Um projeto rodoviário do Maláui promove a igualdade de género com a contratação de três mulheres para os cargos de engenheiro, gestor ambiental e assistente social. Conheça as suas histórias
Tudo começou num dia quente de outubro de 2019, na sala do conselho de administração da Autoridade Rodoviária do Maláui, em Lilongwe, a capital do país. Tinha ido avaliar aquele que viria a ser o maior projeto alguma vez financiado pelo Banco Europeu de Investimento no país: a reabilitação de um troço da estrada M1 com a extensão de 350 quilómetros. Trata-se da estrada mais importante do Maláui, que atravessa o país em quase toda a sua extensão, liga as principais cidades e proporciona uma ligação aos países vizinhos e a portos comerciais essenciais.

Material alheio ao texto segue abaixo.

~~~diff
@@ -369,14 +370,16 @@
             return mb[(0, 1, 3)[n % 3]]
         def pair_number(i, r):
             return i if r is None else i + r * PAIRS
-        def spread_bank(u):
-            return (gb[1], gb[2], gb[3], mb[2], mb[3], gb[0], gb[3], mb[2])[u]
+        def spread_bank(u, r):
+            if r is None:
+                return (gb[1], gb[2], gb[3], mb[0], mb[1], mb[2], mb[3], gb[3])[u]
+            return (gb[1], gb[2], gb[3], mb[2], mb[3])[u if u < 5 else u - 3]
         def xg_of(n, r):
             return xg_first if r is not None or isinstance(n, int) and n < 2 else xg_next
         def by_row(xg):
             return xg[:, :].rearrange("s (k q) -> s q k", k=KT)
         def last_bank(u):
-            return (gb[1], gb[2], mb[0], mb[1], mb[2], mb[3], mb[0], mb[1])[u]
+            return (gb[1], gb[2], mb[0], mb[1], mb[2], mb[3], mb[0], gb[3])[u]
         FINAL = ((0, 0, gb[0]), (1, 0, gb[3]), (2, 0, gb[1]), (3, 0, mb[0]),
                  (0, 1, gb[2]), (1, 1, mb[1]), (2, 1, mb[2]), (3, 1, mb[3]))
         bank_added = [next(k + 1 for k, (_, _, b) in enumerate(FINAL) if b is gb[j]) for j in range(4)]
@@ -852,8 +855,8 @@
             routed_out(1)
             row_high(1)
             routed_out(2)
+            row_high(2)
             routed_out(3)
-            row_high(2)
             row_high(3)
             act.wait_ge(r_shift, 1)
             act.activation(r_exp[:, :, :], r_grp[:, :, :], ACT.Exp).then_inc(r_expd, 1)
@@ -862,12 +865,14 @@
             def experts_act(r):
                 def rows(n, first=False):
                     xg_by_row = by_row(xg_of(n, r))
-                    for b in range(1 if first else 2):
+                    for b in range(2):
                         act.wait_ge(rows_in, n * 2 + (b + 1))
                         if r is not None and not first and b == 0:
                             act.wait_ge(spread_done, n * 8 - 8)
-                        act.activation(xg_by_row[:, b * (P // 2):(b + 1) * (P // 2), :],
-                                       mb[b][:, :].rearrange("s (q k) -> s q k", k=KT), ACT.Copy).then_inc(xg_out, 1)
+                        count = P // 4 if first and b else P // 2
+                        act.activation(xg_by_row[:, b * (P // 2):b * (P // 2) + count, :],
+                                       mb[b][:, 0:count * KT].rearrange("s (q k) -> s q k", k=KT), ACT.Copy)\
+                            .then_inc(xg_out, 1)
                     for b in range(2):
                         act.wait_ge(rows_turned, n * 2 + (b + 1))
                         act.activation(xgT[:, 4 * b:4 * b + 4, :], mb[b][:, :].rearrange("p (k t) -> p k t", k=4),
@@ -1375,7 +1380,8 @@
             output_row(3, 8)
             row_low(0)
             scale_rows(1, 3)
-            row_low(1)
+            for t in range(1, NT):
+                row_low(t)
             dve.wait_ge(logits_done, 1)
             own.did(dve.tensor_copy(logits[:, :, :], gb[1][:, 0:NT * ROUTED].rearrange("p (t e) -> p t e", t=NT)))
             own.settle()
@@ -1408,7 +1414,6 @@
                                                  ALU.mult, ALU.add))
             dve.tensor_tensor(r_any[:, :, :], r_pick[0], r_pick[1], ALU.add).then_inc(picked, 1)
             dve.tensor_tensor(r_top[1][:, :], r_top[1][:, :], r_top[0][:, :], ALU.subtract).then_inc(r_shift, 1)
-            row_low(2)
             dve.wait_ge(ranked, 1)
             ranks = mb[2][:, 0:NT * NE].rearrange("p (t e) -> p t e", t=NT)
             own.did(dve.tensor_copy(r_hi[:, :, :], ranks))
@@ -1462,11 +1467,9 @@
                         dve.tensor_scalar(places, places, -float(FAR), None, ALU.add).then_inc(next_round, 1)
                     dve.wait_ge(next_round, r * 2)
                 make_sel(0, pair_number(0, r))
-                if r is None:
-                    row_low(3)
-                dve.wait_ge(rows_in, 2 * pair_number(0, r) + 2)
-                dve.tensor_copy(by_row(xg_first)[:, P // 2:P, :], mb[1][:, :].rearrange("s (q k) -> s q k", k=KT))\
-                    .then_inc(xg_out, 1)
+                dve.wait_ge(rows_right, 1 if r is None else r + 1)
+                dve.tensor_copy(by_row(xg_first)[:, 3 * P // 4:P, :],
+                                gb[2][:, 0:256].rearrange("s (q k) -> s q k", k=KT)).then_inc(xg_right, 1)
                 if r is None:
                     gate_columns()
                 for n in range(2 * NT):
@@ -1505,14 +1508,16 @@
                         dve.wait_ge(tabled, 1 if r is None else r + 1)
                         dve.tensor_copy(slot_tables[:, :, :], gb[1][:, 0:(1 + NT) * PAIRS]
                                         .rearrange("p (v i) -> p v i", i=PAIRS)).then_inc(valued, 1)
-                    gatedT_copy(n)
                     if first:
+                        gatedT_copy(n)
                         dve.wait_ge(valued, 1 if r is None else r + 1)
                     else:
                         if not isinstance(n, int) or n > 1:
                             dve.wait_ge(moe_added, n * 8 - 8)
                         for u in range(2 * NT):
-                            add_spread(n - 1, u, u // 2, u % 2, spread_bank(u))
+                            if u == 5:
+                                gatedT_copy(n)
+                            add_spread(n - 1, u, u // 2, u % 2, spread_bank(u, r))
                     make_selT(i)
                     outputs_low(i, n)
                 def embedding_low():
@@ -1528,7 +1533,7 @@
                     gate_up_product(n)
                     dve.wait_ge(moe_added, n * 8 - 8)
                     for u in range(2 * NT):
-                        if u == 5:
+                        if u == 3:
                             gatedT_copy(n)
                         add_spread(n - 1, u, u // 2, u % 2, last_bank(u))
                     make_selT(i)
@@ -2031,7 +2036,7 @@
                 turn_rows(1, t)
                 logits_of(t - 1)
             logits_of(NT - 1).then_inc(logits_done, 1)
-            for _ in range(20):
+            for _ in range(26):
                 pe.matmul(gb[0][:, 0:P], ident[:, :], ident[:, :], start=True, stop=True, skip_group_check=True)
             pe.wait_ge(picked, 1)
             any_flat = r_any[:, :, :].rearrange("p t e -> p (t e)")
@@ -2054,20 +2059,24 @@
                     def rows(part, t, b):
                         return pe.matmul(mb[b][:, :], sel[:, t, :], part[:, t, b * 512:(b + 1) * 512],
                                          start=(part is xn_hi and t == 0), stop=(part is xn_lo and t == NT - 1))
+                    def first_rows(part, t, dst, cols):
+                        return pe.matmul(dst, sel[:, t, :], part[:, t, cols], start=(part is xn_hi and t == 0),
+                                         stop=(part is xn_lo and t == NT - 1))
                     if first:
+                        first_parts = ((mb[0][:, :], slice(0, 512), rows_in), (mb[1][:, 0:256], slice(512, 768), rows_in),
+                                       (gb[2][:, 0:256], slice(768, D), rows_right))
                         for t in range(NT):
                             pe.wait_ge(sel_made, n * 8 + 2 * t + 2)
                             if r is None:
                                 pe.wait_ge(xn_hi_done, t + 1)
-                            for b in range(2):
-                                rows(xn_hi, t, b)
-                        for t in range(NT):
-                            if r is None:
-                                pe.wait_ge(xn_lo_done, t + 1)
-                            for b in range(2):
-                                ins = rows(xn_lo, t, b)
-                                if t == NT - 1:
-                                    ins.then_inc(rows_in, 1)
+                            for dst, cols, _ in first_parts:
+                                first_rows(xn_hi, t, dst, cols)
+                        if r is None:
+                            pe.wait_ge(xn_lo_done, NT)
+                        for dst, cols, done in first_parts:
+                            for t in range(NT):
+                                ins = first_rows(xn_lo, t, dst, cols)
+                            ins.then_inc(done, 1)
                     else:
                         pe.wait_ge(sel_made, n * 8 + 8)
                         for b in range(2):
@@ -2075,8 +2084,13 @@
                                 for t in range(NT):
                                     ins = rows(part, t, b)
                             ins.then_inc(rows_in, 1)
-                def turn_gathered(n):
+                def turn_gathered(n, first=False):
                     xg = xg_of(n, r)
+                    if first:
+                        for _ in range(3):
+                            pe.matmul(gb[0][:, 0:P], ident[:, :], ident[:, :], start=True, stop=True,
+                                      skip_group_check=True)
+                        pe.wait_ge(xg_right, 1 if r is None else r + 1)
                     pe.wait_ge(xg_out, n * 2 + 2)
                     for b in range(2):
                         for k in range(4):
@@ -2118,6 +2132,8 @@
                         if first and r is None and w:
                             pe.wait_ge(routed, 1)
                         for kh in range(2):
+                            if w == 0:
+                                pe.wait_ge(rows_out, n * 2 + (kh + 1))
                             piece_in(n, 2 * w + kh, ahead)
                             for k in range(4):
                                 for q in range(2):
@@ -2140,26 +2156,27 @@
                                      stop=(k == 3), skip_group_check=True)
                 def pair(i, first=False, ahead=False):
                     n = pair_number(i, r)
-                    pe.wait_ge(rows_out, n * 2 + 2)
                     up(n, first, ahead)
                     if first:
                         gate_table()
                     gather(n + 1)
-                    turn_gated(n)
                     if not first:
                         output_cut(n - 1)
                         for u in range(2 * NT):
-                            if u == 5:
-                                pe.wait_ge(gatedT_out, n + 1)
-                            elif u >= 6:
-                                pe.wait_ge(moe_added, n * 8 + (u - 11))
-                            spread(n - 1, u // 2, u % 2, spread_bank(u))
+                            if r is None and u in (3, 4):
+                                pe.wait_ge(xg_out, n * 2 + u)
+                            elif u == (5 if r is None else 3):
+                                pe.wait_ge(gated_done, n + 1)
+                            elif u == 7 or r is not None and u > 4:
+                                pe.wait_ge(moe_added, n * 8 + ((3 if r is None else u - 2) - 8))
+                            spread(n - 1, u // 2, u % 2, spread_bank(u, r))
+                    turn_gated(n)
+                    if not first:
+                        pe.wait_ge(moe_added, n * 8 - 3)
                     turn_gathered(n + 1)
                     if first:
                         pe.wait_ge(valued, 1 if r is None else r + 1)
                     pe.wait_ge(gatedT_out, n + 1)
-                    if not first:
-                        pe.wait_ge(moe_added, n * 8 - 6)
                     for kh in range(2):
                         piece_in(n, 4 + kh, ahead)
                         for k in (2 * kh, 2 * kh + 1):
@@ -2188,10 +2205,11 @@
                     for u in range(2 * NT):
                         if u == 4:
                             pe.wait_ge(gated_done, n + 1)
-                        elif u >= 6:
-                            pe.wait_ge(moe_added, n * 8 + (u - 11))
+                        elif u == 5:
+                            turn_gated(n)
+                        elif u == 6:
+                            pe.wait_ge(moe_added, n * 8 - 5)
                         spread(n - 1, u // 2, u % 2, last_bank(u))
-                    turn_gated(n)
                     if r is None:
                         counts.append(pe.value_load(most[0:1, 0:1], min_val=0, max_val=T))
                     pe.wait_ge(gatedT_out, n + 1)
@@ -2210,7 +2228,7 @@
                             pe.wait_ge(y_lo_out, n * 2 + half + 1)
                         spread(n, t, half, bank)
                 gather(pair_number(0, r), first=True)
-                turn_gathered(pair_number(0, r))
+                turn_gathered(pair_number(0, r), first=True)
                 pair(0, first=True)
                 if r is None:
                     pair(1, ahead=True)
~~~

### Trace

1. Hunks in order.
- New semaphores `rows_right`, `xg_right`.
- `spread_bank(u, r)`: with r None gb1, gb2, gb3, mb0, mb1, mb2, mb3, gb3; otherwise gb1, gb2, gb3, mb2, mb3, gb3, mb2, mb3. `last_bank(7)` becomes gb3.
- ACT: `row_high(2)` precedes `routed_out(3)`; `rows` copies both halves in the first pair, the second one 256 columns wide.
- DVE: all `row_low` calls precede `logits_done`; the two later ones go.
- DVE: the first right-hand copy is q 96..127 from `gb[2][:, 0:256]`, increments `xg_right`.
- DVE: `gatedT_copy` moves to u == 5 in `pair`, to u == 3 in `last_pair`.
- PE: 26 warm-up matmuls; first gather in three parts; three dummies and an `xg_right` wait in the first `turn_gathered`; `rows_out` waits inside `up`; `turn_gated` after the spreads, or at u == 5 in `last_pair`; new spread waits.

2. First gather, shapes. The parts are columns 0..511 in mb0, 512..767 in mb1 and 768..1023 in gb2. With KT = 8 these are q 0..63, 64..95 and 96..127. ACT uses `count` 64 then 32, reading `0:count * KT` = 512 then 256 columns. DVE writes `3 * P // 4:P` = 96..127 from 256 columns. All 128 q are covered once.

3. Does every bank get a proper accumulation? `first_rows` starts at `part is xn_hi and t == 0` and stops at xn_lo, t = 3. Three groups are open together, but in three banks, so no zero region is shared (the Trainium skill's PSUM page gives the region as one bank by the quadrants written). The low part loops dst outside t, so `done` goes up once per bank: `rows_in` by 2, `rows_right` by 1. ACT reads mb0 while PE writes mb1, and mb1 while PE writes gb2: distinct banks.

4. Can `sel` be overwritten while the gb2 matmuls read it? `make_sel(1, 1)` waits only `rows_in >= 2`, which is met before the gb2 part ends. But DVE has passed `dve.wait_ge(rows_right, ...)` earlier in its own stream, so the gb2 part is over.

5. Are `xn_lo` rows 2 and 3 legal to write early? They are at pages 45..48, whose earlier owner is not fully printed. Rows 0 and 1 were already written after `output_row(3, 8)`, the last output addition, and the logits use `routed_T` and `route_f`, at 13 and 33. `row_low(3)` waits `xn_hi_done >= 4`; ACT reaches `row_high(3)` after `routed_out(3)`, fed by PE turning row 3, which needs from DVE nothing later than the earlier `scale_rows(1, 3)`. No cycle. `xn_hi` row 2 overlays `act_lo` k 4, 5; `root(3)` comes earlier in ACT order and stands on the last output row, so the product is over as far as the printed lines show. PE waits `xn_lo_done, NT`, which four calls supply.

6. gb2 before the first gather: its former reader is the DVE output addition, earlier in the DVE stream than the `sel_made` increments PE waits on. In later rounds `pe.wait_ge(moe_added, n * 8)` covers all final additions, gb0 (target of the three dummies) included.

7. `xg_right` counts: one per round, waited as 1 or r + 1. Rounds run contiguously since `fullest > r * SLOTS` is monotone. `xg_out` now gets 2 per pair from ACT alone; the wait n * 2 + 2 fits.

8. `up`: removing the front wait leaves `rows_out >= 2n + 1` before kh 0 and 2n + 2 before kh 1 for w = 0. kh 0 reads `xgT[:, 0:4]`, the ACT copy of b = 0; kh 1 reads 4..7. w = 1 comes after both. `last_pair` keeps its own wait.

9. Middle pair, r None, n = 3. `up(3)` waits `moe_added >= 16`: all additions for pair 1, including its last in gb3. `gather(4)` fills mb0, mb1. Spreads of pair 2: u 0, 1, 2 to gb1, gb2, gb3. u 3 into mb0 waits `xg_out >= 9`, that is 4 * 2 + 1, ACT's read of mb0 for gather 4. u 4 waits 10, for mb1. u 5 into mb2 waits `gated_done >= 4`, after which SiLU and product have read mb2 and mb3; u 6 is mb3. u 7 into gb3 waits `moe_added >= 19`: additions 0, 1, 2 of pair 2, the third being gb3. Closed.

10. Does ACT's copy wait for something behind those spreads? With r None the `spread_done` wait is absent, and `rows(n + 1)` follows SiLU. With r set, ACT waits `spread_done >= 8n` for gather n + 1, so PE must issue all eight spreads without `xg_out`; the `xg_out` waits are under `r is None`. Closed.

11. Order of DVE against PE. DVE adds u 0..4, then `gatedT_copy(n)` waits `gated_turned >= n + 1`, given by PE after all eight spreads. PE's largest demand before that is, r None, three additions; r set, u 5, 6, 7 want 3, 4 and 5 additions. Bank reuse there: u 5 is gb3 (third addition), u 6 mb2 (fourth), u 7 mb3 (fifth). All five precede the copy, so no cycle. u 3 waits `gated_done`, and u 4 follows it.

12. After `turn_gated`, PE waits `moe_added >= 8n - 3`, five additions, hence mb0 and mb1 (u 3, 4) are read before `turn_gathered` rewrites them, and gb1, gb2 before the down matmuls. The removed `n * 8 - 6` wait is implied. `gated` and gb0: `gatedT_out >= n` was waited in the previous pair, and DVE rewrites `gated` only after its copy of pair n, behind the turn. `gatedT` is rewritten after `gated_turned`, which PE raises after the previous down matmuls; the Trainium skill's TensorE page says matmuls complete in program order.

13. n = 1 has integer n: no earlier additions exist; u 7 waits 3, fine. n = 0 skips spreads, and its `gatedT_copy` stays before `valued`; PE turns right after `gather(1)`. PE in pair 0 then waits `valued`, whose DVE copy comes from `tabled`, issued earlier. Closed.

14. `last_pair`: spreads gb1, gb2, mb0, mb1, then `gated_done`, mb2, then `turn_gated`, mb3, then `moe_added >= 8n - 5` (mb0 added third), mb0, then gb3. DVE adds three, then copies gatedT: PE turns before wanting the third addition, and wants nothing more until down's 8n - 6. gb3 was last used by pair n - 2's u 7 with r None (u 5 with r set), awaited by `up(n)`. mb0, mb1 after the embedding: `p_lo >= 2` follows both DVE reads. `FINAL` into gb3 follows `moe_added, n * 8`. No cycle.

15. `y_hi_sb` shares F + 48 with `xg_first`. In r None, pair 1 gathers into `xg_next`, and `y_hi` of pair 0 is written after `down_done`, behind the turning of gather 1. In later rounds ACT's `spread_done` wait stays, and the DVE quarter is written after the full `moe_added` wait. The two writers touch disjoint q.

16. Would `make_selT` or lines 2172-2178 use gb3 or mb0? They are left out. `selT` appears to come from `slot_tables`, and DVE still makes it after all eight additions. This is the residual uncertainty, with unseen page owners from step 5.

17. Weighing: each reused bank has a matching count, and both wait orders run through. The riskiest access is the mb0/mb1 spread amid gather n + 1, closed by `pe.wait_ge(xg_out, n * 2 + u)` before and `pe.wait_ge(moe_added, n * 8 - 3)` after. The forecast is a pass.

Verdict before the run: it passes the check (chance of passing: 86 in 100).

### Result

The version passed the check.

A estrada está em mau estado há anos. É tão perigosa que apenas os condutores mais temerários a percorrem de noite, e muitos morrem todos os anos. Quando o Banco Europeu de Investimento se associou ao projeto, a superfície asfaltada da estrada estava deformada, o que causava muitos problemas. Trabalhamos no Maláui há mais de 40 anos, mas este projeto terá um impacto inigualável nas pessoas e na economia, que se fará sentir durante décadas.

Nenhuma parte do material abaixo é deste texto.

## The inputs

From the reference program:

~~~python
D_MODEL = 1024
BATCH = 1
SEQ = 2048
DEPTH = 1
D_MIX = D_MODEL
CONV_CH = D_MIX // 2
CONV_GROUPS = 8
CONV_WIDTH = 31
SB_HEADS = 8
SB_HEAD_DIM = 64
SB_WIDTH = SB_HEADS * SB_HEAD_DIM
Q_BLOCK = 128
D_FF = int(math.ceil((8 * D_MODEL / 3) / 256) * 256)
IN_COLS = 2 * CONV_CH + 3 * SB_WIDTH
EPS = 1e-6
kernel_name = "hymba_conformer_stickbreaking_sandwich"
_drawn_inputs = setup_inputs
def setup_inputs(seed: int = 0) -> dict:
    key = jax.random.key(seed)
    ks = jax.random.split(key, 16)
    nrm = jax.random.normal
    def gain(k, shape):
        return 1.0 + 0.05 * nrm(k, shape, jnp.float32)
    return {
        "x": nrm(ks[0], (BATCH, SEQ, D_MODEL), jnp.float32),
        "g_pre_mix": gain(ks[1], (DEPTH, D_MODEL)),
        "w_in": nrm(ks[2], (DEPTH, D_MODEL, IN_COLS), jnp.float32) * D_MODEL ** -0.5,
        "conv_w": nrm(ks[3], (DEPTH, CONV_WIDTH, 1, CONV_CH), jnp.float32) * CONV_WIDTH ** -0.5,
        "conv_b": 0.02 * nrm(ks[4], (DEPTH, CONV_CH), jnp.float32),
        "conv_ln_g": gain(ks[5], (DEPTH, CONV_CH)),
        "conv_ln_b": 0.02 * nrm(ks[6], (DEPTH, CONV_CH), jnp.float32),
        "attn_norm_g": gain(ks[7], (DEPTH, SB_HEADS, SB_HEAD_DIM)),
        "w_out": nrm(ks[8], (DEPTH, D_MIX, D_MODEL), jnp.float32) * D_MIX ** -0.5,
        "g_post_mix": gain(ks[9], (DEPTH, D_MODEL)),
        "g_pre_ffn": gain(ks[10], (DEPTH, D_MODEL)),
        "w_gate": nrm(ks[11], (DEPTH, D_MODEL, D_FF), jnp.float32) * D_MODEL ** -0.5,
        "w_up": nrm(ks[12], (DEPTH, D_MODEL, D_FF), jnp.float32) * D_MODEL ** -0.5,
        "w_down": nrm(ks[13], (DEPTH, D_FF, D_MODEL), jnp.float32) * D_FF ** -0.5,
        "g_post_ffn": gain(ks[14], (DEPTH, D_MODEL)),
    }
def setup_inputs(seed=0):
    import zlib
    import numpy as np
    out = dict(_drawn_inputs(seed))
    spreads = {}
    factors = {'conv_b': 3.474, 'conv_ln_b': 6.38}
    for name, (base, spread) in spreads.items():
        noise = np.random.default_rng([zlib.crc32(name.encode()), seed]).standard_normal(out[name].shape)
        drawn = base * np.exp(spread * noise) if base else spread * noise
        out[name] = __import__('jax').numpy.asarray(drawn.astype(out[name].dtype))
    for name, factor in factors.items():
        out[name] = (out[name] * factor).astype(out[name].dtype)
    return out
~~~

A estrada não é o único aspeto importante deste projeto.
Enquanto ultimávamos o nosso empréstimo de 95 milhões de EUR para a reabilitação da estrada, não pude deixar de observar que a única mulher numa sala com mais de 10 pessoas era a nossa advogada. Referi à Autoridade Rodoviária que, na sua esmagadora maioria, os estudos demonstram que as organizações têm um melhor desempenho quando existe uma representação equilibrada entre as mulheres e os homens a todos os níveis. O chefe da autoridade ouviu atentamente e concordou em tomar medidas a este respeito.
O Maláui é um dos países mais pobres do mundo e tem uma das percentagens mais elevadas de população em situação de pobreza extrema. A maioria das pessoas pobres depende da agricultura de subsistência em pequena escala para sobreviver. As oportunidades de emprego, em especial para os jovens, são limitadas. Por todos estes motivos, é difícil descrever a satisfação que senti quando soube que tinham sido selecionadas três mulheres para começar a trabalhar no projeto, em março de 2021.
Exigiu muito tempo e esforço, mas o projeto contratou três jovens licenciadas, sendo o seu salário suportado ao abrigo de uma subvenção de 43 milhões de EUR aprovada pela União Europeia para as obras rodoviárias. Estas jovens estão a adquirir experiência trabalhando com peritos internacionais, a familiarizar-se com as melhores normas internacionais em matéria de construção de estradas e a contribuir ativamente para o projeto.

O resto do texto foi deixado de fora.